日本の金融行政に、今まさに劇的な変化の風が吹き抜けています。これまでクレジットカード業界を厳格に管理してきた経済産業省と、銀行業務を鋭く監視してきた金融庁が、組織の垣根を越えて手を取り合い始めました。この異例とも言える連携の背景には、急速な勢いで普及する「フィンテック」の存在があるのです。
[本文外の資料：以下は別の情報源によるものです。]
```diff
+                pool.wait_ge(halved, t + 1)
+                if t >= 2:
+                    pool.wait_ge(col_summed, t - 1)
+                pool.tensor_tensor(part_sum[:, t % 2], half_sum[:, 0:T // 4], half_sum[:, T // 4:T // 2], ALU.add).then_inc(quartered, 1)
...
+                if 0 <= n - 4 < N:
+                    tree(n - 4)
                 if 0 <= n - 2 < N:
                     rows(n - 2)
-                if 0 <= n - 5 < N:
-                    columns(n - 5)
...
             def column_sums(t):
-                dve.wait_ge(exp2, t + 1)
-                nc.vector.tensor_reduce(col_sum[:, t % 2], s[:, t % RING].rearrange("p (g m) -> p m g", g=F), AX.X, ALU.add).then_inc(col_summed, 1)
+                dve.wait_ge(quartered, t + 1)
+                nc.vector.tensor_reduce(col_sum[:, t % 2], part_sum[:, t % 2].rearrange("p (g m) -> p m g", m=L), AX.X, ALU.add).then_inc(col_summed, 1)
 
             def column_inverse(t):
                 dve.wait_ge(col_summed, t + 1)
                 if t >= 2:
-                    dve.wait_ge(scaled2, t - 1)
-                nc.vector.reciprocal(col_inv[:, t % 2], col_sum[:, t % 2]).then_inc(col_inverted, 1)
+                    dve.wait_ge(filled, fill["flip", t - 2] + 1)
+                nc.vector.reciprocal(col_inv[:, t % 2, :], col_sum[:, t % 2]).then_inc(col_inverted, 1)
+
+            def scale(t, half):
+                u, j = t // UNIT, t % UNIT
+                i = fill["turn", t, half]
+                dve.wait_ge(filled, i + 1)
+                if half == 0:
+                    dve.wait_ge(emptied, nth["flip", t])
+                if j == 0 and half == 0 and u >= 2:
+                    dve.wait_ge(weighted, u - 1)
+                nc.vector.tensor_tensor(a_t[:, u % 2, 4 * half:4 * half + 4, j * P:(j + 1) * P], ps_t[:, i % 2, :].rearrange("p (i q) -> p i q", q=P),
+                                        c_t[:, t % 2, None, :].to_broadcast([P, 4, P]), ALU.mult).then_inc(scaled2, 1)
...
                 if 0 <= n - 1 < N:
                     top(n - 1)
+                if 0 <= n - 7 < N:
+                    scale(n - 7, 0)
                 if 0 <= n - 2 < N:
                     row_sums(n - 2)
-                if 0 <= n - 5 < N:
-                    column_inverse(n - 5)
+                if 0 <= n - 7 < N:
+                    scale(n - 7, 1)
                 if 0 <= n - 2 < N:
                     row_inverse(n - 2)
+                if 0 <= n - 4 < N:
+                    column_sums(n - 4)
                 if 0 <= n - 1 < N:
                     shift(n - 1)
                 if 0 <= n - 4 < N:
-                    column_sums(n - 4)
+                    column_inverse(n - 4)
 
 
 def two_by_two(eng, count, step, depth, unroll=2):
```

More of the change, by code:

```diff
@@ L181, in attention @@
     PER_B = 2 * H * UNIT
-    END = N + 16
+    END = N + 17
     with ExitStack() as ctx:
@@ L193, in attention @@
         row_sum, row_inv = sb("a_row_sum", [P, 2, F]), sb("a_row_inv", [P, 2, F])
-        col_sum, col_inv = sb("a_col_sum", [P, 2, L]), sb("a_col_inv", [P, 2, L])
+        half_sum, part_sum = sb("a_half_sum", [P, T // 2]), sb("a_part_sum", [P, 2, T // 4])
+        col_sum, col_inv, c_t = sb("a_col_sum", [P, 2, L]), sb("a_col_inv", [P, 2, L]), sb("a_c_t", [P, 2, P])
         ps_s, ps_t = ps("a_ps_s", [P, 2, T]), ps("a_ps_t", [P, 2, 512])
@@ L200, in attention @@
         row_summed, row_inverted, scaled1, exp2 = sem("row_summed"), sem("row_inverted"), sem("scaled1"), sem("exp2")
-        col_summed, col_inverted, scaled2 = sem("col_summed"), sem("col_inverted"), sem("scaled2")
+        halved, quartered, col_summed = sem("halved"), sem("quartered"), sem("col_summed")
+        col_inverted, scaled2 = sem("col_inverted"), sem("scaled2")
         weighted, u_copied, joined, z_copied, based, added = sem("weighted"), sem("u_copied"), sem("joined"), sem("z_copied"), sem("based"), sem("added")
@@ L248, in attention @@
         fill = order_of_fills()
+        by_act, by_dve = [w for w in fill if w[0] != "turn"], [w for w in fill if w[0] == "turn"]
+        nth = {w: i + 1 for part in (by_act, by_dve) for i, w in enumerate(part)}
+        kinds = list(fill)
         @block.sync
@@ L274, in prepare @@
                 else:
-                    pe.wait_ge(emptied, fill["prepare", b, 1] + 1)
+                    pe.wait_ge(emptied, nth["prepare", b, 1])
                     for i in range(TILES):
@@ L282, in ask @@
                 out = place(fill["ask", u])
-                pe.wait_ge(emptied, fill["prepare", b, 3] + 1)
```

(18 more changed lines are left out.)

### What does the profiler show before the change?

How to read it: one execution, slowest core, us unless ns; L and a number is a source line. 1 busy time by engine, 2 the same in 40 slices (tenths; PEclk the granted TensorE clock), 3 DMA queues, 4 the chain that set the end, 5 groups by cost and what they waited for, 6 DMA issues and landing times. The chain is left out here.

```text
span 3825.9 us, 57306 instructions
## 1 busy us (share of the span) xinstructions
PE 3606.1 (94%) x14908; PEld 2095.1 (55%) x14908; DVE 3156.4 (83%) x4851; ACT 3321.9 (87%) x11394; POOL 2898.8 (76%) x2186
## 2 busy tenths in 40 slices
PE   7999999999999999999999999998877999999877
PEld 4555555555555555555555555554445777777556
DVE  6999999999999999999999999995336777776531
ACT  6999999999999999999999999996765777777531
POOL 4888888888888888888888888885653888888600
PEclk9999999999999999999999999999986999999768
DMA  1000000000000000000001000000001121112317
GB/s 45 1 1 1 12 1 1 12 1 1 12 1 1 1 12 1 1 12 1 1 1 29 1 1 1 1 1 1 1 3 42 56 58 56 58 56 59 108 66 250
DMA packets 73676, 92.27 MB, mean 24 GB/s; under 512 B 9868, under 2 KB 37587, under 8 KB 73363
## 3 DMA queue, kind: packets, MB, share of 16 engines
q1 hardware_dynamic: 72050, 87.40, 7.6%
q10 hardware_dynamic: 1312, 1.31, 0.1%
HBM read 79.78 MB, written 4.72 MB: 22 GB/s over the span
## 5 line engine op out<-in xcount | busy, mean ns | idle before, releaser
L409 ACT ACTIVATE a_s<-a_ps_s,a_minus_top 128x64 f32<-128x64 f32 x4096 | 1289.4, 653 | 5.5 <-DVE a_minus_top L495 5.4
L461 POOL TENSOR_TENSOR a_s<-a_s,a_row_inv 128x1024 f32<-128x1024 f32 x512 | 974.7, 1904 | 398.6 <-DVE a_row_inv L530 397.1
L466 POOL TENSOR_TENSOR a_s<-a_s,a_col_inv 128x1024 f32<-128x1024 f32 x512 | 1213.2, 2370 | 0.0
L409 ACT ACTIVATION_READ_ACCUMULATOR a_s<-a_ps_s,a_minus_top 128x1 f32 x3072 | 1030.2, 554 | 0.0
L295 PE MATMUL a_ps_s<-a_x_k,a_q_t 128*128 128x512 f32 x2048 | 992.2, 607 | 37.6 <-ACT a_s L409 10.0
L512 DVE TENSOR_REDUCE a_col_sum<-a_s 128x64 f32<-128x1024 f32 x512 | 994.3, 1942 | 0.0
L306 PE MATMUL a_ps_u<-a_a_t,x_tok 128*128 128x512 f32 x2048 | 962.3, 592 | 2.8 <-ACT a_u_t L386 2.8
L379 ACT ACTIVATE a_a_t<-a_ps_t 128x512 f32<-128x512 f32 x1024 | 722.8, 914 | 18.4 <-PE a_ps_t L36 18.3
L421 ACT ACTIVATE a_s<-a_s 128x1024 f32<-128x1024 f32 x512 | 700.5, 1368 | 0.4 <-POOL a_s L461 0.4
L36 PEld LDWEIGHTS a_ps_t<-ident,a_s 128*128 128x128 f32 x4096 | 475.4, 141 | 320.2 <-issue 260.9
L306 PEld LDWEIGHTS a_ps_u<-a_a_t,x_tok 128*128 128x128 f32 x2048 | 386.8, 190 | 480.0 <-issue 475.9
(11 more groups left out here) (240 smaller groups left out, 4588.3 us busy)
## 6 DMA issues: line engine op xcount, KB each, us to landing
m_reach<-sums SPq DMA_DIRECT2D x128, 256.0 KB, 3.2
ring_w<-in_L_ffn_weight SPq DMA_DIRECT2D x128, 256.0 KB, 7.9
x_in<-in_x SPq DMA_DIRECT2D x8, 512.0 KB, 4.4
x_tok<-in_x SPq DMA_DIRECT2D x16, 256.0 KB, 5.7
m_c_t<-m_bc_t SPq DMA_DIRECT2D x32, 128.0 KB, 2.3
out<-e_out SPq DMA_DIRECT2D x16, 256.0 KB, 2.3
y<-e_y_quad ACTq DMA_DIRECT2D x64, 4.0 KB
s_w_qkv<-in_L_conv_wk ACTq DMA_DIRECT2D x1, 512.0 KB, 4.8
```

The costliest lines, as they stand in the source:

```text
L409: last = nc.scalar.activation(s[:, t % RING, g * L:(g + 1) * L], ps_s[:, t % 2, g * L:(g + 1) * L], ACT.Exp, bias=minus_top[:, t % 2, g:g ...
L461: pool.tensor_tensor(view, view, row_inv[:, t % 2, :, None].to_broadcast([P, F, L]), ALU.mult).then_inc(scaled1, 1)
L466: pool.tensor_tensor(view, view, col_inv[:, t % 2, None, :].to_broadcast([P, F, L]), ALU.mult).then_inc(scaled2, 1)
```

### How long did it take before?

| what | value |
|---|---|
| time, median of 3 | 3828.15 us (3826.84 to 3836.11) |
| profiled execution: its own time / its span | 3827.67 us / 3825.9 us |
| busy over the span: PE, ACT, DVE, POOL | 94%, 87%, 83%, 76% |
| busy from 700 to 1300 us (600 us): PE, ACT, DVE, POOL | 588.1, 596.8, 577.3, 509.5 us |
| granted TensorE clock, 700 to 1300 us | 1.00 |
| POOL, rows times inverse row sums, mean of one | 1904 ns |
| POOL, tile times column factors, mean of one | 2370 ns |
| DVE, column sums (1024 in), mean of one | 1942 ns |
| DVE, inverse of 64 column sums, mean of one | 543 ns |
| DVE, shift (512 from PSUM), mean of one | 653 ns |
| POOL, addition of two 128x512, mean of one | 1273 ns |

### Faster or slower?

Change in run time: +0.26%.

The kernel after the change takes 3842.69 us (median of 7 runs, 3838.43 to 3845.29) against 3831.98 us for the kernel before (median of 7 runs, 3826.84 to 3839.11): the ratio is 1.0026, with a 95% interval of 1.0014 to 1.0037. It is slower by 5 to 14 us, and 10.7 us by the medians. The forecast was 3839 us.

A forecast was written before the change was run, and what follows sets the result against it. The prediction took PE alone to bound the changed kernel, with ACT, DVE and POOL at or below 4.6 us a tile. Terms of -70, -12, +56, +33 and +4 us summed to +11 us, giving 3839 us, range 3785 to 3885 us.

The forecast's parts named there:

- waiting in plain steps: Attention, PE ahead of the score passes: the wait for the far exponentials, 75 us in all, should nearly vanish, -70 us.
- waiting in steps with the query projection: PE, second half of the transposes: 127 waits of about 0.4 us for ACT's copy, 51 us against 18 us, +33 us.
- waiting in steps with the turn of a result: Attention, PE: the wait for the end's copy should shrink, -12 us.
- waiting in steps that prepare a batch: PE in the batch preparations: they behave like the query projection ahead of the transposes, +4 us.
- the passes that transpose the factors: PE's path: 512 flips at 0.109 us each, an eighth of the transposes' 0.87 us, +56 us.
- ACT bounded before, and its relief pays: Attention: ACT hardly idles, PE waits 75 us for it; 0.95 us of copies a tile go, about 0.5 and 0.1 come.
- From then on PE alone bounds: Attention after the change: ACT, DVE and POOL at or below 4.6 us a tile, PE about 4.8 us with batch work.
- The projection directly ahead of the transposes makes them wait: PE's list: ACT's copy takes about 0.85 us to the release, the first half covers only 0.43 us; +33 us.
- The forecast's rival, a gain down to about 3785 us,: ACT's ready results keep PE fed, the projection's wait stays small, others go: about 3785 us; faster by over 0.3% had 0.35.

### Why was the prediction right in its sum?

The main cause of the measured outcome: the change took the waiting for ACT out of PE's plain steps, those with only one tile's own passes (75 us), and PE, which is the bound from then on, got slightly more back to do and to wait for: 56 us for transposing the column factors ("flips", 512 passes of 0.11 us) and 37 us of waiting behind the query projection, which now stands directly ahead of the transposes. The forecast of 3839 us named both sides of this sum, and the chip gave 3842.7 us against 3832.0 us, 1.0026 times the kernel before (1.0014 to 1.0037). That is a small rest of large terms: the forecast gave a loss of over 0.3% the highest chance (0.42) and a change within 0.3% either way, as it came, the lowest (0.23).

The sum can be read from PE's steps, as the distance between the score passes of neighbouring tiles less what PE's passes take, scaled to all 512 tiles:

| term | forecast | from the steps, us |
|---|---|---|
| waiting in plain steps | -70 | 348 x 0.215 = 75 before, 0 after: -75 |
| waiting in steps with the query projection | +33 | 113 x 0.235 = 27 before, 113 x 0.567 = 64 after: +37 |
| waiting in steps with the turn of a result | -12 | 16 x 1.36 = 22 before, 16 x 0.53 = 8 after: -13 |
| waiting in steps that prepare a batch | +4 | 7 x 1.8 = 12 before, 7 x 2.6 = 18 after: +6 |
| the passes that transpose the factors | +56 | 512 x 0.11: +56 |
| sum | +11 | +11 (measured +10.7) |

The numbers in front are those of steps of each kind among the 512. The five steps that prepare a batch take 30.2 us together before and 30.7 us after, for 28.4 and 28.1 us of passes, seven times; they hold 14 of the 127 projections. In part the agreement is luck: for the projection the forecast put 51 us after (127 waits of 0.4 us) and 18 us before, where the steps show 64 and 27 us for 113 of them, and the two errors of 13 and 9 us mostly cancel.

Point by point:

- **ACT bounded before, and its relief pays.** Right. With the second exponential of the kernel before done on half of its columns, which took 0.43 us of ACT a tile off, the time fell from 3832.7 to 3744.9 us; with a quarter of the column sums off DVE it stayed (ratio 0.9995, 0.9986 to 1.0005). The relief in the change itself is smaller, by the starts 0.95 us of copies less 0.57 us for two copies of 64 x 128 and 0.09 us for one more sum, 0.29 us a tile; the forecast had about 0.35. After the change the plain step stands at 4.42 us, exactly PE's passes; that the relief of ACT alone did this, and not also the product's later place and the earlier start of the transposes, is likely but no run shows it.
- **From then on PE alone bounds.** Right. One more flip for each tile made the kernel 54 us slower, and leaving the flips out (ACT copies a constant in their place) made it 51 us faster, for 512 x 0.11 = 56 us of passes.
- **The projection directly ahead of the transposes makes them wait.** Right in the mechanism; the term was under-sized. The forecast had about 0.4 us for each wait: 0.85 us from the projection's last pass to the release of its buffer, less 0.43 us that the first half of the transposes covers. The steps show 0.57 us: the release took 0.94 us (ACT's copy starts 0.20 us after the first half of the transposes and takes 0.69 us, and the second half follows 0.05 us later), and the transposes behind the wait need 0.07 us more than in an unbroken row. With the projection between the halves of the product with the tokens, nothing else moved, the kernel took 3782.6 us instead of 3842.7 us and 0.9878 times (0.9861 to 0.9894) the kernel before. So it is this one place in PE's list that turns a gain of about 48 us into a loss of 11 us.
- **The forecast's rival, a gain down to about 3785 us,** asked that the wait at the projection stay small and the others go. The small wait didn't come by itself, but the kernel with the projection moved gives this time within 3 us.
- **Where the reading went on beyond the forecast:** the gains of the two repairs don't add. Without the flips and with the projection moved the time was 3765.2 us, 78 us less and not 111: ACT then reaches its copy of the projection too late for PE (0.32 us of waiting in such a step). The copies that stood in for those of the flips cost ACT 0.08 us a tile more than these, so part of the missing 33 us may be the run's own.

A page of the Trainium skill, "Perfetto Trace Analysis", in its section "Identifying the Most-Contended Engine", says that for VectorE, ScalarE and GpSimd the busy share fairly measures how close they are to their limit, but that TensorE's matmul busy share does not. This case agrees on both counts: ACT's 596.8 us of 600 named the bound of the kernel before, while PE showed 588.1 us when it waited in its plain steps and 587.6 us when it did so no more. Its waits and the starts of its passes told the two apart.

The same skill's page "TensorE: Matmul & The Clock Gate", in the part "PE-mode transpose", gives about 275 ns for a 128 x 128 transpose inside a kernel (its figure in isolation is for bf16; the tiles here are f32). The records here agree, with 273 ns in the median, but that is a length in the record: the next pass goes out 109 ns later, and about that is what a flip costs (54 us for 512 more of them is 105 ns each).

フィンテックとは、金融(Finance)と技術(Technology)を融合させた造語であり、スマートフォン決済や資産運用アプリなど、私たちの生活を支える新しいサービスの総称を指します。IT企業の金融市場への参入が相次ぐ中で、従来の縦割り行政では対応しきれない複雑な課題が表面化してきたため、官庁同士の協力が必要不可欠となりました。
2019年09月25日現在、経済産業省はAI(人工知能)を駆使した新しい「与信」の手法に注目し、既存のルールの見直しを急いでいます。ここで言う与信とは、相手の信用力を評価してお金や価値を貸し出す判断をすることです。これまでは過去の年収や勤務先が重視されてきましたが、これからは行動履歴などのビッグデータがその基準を変えるでしょう。
SNS上では「ようやく役所が動き出した」「新しい審査基準でローンが組みやすくなるかも」といった期待の声が目立ちます。その一方で「個人情報の扱いに透明性を持たせてほしい」という慎重な意見も散見され、国民の関心の高さが伺えます。技術の進歩に法律が追いつくことで、より利便性の高い社会が実現するはずです。
私は、今回の省庁連携は単なる事務的な手続き以上の意味を持つと確信しています。硬直化した規制を柔軟に作り直す姿勢は、日本のイノベーションを加速させるための大きな一歩です。官民が一体となり、世界に誇れる先進的な金融エコシステムを構築することを切に願っています。今後の具体的な規制案の行方から、片時も目が離せません。